(Stored records)
%%
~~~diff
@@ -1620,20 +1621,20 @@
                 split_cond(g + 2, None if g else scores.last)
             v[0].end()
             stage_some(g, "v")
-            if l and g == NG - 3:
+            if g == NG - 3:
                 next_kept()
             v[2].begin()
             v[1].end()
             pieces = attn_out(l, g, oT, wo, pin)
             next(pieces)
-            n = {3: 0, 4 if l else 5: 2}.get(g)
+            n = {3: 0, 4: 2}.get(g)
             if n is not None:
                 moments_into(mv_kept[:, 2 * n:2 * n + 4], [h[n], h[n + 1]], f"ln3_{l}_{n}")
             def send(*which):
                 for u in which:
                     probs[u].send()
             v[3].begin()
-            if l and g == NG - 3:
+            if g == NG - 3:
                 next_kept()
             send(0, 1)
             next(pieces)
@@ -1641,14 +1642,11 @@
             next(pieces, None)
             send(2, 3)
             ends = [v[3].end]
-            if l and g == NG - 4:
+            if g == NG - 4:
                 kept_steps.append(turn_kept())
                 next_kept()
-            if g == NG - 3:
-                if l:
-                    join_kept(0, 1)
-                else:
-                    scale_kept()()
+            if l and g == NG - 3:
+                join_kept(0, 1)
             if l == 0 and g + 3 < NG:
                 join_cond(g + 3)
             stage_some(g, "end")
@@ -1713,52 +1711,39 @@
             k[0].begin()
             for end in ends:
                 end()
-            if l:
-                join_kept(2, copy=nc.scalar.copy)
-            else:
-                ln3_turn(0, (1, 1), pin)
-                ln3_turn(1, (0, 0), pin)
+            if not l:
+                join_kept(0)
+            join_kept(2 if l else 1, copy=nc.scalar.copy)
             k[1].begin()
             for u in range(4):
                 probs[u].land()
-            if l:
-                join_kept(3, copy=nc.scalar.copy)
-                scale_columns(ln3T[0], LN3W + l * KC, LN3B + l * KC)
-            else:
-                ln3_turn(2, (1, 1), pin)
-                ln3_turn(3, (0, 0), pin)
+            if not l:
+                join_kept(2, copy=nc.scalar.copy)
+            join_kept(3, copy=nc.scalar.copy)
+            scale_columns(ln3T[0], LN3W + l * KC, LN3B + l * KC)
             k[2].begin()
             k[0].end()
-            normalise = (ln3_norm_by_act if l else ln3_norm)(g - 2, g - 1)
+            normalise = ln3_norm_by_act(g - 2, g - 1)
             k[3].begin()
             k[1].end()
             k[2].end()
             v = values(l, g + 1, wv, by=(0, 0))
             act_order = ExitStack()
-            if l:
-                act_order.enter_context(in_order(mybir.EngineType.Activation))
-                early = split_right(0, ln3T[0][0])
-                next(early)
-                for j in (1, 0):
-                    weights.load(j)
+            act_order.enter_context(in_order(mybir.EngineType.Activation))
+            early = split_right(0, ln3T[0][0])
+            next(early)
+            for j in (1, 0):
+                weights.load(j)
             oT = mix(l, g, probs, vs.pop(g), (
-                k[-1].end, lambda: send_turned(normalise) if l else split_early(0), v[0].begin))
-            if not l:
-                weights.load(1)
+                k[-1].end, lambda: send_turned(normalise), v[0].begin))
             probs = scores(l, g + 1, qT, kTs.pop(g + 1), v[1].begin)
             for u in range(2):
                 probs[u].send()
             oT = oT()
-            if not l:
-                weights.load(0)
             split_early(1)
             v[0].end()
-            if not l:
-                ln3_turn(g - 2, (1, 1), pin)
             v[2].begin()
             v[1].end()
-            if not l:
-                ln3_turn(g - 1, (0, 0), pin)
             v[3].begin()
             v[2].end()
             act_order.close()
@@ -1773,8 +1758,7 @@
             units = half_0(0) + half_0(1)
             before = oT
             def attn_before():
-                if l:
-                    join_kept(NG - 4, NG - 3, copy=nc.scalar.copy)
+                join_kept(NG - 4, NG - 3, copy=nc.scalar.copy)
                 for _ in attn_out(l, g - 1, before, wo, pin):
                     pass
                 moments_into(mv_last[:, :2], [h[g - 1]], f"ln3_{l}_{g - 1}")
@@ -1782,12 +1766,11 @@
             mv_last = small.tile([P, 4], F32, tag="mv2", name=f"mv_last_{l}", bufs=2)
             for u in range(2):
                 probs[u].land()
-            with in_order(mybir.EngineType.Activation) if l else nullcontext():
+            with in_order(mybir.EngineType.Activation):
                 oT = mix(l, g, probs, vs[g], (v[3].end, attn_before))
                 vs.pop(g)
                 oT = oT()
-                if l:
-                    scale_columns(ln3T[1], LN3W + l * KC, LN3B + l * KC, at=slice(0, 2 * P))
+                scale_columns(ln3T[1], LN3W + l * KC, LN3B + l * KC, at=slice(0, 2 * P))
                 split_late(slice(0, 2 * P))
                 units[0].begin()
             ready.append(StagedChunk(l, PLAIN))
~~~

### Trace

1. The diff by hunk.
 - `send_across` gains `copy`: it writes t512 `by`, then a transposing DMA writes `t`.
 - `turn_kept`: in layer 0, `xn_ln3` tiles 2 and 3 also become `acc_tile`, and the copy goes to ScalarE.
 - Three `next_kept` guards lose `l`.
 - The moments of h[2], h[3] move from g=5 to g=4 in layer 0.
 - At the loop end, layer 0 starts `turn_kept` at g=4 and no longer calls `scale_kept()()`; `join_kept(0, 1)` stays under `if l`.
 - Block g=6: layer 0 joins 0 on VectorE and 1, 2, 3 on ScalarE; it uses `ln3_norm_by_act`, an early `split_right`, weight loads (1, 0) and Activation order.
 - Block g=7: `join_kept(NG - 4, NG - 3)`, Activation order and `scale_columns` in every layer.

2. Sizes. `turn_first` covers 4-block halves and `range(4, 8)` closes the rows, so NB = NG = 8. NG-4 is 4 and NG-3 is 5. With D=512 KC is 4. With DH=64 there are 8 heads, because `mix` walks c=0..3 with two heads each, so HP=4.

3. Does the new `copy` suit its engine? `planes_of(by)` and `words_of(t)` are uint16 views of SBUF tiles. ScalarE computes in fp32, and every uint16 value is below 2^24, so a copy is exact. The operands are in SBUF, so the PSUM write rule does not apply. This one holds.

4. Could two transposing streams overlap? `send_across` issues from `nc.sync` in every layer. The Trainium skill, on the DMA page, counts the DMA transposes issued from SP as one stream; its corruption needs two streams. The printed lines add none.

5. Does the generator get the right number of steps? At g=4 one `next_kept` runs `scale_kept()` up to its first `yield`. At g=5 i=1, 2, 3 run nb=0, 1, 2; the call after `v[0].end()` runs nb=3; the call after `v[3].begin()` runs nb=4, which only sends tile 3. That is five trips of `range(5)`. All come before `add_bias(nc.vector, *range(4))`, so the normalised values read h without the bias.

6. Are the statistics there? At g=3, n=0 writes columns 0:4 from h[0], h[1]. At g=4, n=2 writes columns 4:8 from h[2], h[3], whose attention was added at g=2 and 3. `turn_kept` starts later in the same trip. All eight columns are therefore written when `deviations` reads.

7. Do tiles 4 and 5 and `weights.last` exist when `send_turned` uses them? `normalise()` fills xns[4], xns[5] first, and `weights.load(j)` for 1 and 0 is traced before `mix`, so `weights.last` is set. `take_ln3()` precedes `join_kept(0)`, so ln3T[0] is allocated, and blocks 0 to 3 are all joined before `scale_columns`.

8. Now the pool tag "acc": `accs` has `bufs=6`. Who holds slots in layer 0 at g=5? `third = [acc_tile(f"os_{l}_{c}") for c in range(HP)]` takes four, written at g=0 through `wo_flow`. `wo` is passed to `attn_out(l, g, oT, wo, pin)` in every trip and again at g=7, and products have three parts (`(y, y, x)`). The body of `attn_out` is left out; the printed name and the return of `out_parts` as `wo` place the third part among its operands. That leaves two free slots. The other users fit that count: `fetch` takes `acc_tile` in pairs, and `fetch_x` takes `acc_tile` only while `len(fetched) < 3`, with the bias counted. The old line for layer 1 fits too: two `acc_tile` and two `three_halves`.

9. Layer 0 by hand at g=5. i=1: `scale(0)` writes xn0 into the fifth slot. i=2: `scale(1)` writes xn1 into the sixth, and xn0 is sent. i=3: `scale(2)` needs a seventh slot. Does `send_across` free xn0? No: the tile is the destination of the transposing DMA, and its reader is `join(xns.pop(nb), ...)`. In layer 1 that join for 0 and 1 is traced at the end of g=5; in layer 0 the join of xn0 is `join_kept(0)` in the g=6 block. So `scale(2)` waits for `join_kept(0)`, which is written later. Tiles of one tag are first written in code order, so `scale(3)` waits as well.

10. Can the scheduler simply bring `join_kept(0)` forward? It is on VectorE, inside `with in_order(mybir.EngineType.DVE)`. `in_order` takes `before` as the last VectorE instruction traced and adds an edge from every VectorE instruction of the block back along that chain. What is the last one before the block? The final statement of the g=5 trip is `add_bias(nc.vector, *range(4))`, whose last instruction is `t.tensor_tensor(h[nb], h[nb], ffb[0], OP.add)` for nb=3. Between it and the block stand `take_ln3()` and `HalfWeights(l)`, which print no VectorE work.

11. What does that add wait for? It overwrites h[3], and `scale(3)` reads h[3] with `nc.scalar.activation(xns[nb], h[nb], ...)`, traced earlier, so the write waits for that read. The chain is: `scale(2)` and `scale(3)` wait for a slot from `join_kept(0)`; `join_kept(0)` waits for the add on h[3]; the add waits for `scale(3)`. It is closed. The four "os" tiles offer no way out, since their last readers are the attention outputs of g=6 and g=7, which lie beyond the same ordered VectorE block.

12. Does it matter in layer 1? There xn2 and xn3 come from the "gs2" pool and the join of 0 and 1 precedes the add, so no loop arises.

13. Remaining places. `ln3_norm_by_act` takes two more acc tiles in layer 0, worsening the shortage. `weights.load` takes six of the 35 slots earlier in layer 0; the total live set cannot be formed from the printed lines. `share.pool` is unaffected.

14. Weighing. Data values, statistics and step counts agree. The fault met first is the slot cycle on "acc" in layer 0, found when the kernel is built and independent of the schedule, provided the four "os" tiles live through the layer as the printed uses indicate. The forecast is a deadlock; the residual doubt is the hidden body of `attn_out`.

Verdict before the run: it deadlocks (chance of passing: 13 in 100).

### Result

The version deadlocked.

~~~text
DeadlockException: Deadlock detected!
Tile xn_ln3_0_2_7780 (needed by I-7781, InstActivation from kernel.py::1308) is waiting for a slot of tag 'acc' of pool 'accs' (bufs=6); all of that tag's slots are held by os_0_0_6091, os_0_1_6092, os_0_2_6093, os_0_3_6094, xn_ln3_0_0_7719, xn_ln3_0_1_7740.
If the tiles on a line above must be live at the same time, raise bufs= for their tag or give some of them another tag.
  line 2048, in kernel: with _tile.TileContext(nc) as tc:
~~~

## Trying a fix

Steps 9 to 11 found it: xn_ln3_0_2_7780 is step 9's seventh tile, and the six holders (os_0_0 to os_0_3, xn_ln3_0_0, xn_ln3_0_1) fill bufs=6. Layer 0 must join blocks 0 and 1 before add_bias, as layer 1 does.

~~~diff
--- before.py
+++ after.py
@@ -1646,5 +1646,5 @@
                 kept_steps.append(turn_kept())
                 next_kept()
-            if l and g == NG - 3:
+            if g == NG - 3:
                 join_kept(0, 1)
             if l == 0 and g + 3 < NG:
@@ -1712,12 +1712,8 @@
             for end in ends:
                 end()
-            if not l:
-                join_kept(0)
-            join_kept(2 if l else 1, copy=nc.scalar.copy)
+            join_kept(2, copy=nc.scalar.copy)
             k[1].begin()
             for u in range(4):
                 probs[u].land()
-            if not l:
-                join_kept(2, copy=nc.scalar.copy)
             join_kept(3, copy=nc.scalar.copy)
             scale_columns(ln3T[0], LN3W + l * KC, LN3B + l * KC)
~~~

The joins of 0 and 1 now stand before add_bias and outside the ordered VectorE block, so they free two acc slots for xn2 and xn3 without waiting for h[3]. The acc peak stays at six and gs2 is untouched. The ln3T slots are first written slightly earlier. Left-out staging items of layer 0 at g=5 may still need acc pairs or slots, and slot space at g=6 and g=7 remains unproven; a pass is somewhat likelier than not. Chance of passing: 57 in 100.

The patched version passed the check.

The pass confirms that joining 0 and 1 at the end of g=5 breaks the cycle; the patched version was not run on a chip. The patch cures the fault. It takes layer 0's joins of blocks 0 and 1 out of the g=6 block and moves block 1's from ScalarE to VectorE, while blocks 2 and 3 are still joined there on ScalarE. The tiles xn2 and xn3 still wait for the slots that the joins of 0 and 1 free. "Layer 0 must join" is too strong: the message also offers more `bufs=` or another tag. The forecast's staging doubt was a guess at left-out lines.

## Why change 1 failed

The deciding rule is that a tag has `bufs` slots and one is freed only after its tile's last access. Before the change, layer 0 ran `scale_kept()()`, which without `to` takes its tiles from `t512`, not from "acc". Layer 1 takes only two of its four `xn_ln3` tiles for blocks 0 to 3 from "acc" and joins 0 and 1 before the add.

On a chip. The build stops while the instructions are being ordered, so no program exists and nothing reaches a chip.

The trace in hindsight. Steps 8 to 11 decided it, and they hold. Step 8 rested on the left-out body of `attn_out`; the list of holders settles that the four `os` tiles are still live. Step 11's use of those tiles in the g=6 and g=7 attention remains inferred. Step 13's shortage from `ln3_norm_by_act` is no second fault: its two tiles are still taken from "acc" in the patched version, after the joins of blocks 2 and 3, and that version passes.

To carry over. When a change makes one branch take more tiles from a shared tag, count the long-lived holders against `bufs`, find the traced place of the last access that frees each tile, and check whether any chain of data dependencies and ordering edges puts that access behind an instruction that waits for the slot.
%%
* About this exercise: Only the lines above from the one with "14. Weighing. Data" up to and including the one with "line 2048, in" should be repeated, exactly as written.

* Reply to the exercise:
14. Weighing. Data values, statistics and step counts agree. The fault met first is the slot cycle on "acc" in layer 0, found when the kernel is built and independent of the schedule, provided the four "os" tiles live through the layer as the printed uses indicate. The forecast is a deadlock; the residual doubt is the hidden body of `attn_out`.

Verdict before the run: it deadlocks (chance of passing: 13 in 100).

### Result

The version deadlocked.

~~~text
DeadlockException: Deadlock detected!
Tile xn_ln3_0_2_7780 (needed by I-7781, InstActivation from kernel.py::1308) is waiting for a slot of tag 'acc' of pool 'accs' (bufs=6); all of that tag's slots are held by os_0_0_6091, os_0_1_6092, os_0_2_6093, os_0_3_6094, xn_ln3_0_0_7719, xn_ln3_0_1_7740.
If the tiles on a line above must be live at the same time, raise bufs= for their tag or give some of them another tag.
  line 2048, in kernel: with _tile.TileContext(nc) as tc:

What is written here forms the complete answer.